* Exercise *
Where in the data below does the word "into" appear? Copy each line that holds it.

******************************

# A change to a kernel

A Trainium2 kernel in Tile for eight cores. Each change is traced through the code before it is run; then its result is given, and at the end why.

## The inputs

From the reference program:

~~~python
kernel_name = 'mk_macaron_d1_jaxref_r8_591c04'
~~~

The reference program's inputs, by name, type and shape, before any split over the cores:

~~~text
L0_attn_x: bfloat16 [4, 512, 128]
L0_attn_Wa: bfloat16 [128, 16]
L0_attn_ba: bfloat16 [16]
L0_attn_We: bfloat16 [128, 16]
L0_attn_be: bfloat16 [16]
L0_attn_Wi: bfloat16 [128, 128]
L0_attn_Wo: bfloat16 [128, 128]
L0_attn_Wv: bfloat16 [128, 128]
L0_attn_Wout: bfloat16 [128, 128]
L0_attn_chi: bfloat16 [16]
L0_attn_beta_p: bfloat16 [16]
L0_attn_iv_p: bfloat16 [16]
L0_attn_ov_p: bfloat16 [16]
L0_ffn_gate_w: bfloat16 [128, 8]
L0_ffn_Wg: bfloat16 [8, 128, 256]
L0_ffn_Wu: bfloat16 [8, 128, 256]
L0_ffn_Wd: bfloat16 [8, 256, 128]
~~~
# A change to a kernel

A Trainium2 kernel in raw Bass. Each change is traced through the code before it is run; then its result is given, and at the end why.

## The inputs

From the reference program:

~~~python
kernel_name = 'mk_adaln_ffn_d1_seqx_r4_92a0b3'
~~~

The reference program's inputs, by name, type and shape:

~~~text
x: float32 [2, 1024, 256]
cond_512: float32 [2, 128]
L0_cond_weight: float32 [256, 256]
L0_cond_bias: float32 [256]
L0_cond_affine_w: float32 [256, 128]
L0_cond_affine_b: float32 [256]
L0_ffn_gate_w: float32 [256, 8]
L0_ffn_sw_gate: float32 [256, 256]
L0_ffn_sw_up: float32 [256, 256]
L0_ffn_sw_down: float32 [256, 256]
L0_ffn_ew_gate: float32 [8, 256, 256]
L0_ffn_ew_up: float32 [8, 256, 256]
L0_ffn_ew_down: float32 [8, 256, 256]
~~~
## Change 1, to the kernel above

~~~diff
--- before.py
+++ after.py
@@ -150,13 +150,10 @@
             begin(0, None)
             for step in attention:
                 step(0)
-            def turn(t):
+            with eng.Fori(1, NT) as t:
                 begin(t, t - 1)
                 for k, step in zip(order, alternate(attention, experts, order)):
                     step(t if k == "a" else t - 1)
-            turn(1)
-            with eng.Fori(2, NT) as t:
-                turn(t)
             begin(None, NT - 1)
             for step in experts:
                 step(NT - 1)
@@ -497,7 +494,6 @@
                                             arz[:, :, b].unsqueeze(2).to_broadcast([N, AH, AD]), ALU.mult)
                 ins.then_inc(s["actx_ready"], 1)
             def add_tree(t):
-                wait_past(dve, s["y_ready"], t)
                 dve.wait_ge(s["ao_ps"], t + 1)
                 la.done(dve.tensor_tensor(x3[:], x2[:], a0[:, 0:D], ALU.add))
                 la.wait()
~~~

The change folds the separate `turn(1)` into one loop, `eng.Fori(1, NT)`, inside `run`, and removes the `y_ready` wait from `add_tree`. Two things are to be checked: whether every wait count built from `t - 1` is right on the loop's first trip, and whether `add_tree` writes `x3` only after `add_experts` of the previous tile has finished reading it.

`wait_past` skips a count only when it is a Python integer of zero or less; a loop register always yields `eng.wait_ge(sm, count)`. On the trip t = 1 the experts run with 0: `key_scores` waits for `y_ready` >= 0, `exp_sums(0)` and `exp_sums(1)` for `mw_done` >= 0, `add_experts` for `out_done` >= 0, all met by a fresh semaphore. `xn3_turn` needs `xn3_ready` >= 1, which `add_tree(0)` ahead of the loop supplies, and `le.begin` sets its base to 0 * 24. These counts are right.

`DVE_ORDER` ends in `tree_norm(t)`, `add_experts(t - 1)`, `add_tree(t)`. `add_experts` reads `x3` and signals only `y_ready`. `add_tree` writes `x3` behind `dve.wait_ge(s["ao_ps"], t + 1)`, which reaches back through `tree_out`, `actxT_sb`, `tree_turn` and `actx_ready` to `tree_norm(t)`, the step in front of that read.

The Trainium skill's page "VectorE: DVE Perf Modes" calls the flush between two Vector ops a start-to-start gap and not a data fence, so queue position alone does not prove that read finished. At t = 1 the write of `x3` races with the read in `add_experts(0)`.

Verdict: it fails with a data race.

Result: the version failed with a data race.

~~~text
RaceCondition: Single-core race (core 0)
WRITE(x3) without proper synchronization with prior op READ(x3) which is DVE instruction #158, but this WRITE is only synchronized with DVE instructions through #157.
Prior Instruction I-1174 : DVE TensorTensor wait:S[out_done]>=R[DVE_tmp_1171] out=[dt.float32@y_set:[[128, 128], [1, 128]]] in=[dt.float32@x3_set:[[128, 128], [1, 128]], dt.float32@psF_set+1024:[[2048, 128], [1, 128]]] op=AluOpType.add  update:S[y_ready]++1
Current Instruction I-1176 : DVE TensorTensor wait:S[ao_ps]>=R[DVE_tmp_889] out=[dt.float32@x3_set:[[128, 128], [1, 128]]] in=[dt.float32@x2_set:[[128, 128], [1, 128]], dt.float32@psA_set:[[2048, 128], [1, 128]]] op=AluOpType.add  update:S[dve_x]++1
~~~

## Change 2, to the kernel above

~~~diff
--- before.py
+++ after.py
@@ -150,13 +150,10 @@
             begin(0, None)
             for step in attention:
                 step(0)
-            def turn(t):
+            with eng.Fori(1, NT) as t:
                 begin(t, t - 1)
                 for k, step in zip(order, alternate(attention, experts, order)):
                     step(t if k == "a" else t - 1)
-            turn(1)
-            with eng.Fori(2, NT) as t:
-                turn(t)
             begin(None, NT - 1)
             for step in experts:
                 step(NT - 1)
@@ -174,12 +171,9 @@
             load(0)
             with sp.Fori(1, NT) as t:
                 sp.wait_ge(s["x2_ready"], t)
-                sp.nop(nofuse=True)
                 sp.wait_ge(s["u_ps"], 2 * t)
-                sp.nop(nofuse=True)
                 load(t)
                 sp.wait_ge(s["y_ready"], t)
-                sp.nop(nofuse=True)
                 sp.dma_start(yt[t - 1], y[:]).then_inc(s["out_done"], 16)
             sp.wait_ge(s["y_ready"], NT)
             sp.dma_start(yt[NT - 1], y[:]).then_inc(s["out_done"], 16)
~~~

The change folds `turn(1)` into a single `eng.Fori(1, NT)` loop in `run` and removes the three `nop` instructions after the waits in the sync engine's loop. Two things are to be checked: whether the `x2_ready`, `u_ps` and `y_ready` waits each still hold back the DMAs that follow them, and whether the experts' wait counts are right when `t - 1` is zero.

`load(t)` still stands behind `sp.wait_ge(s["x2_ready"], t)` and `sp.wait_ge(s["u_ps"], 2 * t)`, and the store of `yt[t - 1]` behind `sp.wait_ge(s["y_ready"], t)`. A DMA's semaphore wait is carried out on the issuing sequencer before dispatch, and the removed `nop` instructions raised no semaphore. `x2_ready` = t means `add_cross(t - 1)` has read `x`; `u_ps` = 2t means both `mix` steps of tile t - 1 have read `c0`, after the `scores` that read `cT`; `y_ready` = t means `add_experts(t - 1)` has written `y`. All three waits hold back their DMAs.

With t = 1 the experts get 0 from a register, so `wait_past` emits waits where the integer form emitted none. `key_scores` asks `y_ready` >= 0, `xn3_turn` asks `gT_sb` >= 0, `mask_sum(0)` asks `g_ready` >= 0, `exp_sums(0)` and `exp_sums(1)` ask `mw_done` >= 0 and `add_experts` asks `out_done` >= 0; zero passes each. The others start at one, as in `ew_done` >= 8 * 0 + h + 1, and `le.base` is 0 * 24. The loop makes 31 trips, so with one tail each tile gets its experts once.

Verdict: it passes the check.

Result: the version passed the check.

******************************

* Answer space *
The change folds the separate `turn(1)` into one loop, `eng.Fori(1, NT)`, inside `run`, and removes the `y_ready` wait from `add_tree`. Two things are to be checked: whether every wait count built from `t - 1` is right on the loop's first trip, and whether `add_tree` writes `x3` only after `add_experts` of the previous tile has finished reading it.
The change folds `turn(1)` into a single `eng.Fori(1, NT)` loop in `run` and removes the three `nop` instructions after the waits in the sync engine's loop. Two things are to be checked: whether the `x2_ready`, `u_ps` and `y_ready` waits each still hold back the DMAs that follow them, and whether the experts' wait counts are right when `t - 1` is zero.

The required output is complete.